Una campagna contro il gioco d'azzardo

14/03/2012  Un ordine del giorno approvato a larghissima maggioranza dalla Camera impegna il governo a promuovere, anche nelle scuole, varie forme di sensibilizzazione contro i rischi da gioco.

Il gioco d’azzardo, nelle sue infinite varietà che ha acquisito in questi anni da quando è stato liberalizzato, è diventato in queste settimane uno degli argomenti più caldi del dibattito politico. Lo stesso ministro Andrea Riccardi che, oltre alla cooperazione, ha anche la delega alla famiglia, aveva lanciato la proposta di vietarne gli spot e la pubblicità, alla stregua di quanto avviene per le sigarette. Nel 2011, secondo i dati più recenti, il totale della raccolta di denaro per i giochi ha raggiunto la cifra stratosferica di 76,1 miliardi di euro (nel 2000 erano “solo” 14,3). La spesa media annua pro capite (inclusi i neonati) ha raggiunto la cifra incredibile 1.260 euro. Le stesse persone affette dalle varie forme di ludopatia raggiungerebbe, secondo stime prudenziali, almeno 800mila persone.

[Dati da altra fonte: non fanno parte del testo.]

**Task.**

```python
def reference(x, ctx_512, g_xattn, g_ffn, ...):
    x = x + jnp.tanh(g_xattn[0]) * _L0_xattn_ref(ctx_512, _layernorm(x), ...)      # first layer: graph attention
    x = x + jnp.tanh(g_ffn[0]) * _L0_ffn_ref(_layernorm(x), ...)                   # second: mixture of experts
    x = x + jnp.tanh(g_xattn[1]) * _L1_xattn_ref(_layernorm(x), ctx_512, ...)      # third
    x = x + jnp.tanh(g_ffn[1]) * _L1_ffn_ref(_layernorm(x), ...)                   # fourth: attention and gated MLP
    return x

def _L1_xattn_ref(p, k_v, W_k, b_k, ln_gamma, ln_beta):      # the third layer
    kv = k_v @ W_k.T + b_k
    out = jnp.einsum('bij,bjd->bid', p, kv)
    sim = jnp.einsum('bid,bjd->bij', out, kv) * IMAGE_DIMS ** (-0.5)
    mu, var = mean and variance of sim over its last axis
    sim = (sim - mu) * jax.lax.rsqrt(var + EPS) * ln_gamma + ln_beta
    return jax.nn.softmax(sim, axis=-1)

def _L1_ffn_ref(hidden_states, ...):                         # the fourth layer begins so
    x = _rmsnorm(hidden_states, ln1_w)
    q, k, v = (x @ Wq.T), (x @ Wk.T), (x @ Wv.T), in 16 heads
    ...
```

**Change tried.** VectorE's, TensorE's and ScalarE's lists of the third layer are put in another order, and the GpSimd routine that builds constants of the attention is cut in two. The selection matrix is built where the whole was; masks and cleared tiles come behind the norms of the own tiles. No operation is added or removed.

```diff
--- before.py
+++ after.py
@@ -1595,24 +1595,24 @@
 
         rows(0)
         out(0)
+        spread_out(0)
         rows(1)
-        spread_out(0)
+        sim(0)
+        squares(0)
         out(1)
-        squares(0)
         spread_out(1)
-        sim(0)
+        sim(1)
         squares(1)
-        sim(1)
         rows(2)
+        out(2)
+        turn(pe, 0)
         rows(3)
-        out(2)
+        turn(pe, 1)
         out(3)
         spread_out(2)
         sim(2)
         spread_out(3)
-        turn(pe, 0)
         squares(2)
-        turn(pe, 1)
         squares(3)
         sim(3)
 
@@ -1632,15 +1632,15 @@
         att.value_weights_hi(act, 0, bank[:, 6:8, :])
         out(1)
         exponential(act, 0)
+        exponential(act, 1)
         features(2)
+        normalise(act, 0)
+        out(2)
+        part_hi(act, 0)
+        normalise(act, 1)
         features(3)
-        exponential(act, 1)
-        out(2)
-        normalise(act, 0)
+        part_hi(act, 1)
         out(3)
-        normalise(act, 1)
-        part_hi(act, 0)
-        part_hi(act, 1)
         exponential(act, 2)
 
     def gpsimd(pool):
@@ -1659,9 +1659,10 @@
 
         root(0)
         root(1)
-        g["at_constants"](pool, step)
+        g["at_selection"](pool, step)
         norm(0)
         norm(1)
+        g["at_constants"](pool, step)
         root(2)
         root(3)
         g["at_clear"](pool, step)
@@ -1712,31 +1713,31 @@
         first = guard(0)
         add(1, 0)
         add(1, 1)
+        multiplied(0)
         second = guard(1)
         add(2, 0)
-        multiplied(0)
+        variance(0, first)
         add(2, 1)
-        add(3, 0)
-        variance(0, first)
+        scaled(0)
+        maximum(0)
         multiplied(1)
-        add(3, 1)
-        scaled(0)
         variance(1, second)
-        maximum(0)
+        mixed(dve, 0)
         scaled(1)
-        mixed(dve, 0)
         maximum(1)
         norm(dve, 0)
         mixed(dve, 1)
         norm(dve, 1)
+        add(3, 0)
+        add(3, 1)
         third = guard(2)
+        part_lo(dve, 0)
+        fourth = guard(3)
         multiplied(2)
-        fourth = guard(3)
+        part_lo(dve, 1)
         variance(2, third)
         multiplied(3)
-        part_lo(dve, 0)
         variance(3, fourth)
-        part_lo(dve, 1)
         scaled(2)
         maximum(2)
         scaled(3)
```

A questo riguardo la Camera dei Deputati ieri ha approvato a larghissima maggioranza un ordine del giorno sui rischi dei giochi d'azzardo. Il deputato del Pdl Alfredo Mantovano, che ha presentato il provvedimento insieme ad altri 28 firmatari, ha ricordato il valore dell’iniziativa, che dovrebbe portare a un’informativa pubblica sui rischi del gioco d'azzardo e soprattutto a un'azione di sensibilizzazione nelle scuole, finanziando con i proventi dei giochi legali le campagne di sensibilizzazione. «Come per le sigarette, oggetto di vendita in regime di monopolio di Stato ma nocive alla salute, anche per il gioco d'azzardo», ha detto il Mantovano, «pur se il suo esercizio avviene nel rispetto della legge, va promossa dalla Presidenza del Consiglio una campagna di informazione contro i rischi di ulteriore impoverimento di chi lo pratica e quelli per l'equilibrio psico-fisico del singolo che vi fa ricorso e parallelamente va avviata in ogni istituto scolastico l'educazione all'uso responsabile del denaro». Si attendono ora le mosse dell’Esecutivo.